--- TASK INSTRUCTIONS ---
Below are the records. Transcribe them exactly.

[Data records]
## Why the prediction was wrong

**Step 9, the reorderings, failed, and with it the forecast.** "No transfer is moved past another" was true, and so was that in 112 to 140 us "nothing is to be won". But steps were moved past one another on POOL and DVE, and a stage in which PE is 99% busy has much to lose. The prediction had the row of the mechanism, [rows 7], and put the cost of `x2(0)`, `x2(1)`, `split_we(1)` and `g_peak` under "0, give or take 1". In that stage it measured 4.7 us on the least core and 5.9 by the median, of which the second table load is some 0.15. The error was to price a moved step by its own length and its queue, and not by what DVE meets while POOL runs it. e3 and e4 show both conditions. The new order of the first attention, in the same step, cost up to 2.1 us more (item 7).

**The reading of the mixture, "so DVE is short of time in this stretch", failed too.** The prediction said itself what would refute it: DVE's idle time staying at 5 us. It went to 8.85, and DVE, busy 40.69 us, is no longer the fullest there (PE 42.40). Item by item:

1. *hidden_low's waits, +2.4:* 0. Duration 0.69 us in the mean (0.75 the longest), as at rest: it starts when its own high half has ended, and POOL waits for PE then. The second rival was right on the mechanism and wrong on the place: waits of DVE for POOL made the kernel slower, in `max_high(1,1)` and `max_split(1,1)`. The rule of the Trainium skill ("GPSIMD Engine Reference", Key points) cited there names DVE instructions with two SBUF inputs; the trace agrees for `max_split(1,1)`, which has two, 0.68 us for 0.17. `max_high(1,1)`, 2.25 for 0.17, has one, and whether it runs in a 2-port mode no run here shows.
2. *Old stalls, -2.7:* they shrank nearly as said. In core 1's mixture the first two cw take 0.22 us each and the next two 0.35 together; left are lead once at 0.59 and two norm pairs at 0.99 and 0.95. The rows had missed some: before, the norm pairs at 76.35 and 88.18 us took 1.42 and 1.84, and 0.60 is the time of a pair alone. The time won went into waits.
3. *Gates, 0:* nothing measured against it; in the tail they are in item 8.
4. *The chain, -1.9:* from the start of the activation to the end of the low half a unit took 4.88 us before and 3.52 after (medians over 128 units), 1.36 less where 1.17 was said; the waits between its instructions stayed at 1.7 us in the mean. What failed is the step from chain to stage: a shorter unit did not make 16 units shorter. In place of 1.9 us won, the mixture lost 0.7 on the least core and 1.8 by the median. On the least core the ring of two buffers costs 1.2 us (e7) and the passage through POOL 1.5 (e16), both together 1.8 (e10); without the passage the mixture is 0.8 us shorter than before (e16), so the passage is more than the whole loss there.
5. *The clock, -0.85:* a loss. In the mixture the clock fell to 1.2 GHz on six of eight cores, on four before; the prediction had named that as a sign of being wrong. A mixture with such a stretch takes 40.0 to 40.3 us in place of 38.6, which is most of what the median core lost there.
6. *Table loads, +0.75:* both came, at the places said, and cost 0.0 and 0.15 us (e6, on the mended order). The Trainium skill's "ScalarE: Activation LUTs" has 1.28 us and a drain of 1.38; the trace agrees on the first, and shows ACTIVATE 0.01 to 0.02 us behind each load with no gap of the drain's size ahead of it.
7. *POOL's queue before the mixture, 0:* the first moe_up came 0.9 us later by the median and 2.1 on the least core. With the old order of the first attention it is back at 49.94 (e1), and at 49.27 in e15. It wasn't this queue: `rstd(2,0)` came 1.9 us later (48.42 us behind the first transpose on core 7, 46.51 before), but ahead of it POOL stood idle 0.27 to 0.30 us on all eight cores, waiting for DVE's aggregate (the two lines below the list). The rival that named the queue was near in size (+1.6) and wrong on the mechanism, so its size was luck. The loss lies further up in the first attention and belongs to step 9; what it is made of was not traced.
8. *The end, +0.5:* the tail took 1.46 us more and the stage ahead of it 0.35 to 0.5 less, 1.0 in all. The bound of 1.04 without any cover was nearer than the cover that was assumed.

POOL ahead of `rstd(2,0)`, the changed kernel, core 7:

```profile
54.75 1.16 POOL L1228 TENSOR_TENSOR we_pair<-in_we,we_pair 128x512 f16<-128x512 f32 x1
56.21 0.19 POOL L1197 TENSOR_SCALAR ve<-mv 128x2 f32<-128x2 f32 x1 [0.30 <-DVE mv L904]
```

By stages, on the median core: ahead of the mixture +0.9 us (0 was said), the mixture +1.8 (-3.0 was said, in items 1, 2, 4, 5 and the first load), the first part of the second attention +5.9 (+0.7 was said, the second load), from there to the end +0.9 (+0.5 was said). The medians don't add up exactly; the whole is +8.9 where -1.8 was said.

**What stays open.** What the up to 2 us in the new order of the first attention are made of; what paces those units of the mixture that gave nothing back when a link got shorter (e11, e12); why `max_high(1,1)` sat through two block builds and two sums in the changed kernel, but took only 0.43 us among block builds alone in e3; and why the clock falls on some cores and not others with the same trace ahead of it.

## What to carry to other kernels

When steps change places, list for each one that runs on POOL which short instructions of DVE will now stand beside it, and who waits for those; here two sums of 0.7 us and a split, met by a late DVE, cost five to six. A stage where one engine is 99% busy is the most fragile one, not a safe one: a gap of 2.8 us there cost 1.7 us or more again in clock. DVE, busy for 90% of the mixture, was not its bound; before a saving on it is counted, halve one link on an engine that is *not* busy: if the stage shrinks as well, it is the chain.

--- OUTPUT FOR THIS TASK ---
## Why the prediction was wrong

**Step 9, the reorderings, failed, and with it the forecast.** "No transfer is moved past another" was true, and so was that in 112 to 140 us "nothing is to be won". But steps were moved past one another on POOL and DVE, and a stage in which PE is 99% busy has much to lose. The prediction had the row of the mechanism, [rows 7], and put the cost of `x2(0)`, `x2(1)`, `split_we(1)` and `g_peak` under "0, give or take 1". In that stage it measured 4.7 us on the least core and 5.9 by the median, of which the second table load is some 0.15. The error was to price a moved step by its own length and its queue, and not by what DVE meets while POOL runs it. e3 and e4 show both conditions. The new order of the first attention, in the same step, cost up to 2.1 us more (item 7).

**The reading of the mixture, "so DVE is short of time in this stretch", failed too.** The prediction said itself what would refute it: DVE's idle time staying at 5 us. It went to 8.85, and DVE, busy 40.69 us, is no longer the fullest there (PE 42.40). Item by item:

1. *hidden_low's waits, +2.4:* 0. Duration 0.69 us in the mean (0.75 the longest), as at rest: it starts when its own high half has ended, and POOL waits for PE then. The second rival was right on the mechanism and wrong on the place: waits of DVE for POOL made the kernel slower, in `max_high(1,1)` and `max_split(1,1)`. The rule of the Trainium skill ("GPSIMD Engine Reference", Key points) cited there names DVE instructions with two SBUF inputs; the trace agrees for `max_split(1,1)`, which has two, 0.68 us for 0.17. `max_high(1,1)`, 2.25 for 0.17, has one, and whether it runs in a 2-port mode no run here shows.
2. *Old stalls, -2.7:* they shrank nearly as said. In core 1's mixture the first two cw take 0.22 us each and the next two 0.35 together; left are lead once at 0.59 and two norm pairs at 0.99 and 0.95. The rows had missed some: before, the norm pairs at 76.35 and 88.18 us took 1.42 and 1.84, and 0.60 is the time of a pair alone. The time won went into waits.
3. *Gates, 0:* nothing measured against it; in the tail they are in item 8.
4. *The chain, -1.9:* from the start of the activation to the end of the low half a unit took 4.88 us before and 3.52 after (medians over 128 units), 1.36 less where 1.17 was said; the waits between its instructions stayed at 1.7 us in the mean. What failed is the step from chain to stage: a shorter unit did not make 16 units shorter. In place of 1.9 us won, the mixture lost 0.7 on the least core and 1.8 by the median. On the least core the ring of two buffers costs 1.2 us (e7) and the passage through POOL 1.5 (e16), both together 1.8 (e10); without the passage the mixture is 0.8 us shorter than before (e16), so the passage is more than the whole loss there.
5. *The clock, -0.85:* a loss. In the mixture the clock fell to 1.2 GHz on six of eight cores, on four before; the prediction had named that as a sign of being wrong. A mixture with such a stretch takes 40.0 to 40.3 us in place of 38.6, which is most of what the median core lost there.
6. *Table loads, +0.75:* both came, at the places said, and cost 0.0 and 0.15 us (e6, on the mended order). The Trainium skill's "ScalarE: Activation LUTs" has 1.28 us and a drain of 1.38; the trace agrees on the first, and shows ACTIVATE 0.01 to 0.02 us behind each load with no gap of the drain's size ahead of it.
7. *POOL's queue before the mixture, 0:* the first moe_up came 0.9 us later by the median and 2.1 on the least core. With the old order of the first attention it is back at 49.94 (e1), and at 49.27 in e15. It wasn't this queue: `rstd(2,0)` came 1.9 us later (48.42 us behind the first transpose on core 7, 46.51 before), but ahead of it POOL stood idle 0.27 to 0.30 us on all eight cores, waiting for DVE's aggregate (the two lines below the list). The rival that named the queue was near in size (+1.6) and wrong on the mechanism, so its size was luck. The loss lies further up in the first attention and belongs to step 9; what it is made of was not traced.
8. *The end, +0.5:* the tail took 1.46 us more and the stage ahead of it 0.35 to 0.5 less, 1.0 in all. The bound of 1.04 without any cover was nearer than the cover that was assumed.

POOL ahead of `rstd(2,0)`, the changed kernel, core 7:

```profile
54.75 1.16 POOL L1228 TENSOR_TENSOR we_pair<-in_we,we_pair 128x512 f16<-128x512 f32 x1
56.21 0.19 POOL L1197 TENSOR_SCALAR ve<-mv 128x2 f32<-128x2 f32 x1 [0.30 <-DVE mv L904]
```

By stages, on the median core: ahead of the mixture +0.9 us (0 was said), the mixture +1.8 (-3.0 was said, in items 1, 2, 4, 5 and the first load), the first part of the second attention +5.9 (+0.7 was said, the second load), from there to the end +0.9 (+0.5 was said). The medians don't add up exactly; the whole is +8.9 where -1.8 was said.

**What stays open.** What the up to 2 us in the new order of the first attention are made of; what paces those units of the mixture that gave nothing back when a link got shorter (e11, e12); why `max_high(1,1)` sat through two block builds and two sums in the changed kernel, but took only 0.43 us among block builds alone in e3; and why the clock falls on some cores and not others with the same trace ahead of it.

## What to carry to other kernels

When steps change places, list for each one that runs on POOL which short instructions of DVE will now stand beside it, and who waits for those; here two sums of 0.7 us and a split, met by a late DVE, cost five to six. A stage where one engine is 99% busy is the most fragile one, not a safe one: a gap of 2.8 us there cost 1.7 us or more again in clock. DVE, busy for 90% of the mixture, was not its bound; before a saving on it is counted, halve one link on an engine that is *not* busy: if the stage shrinks as well, it is the chain.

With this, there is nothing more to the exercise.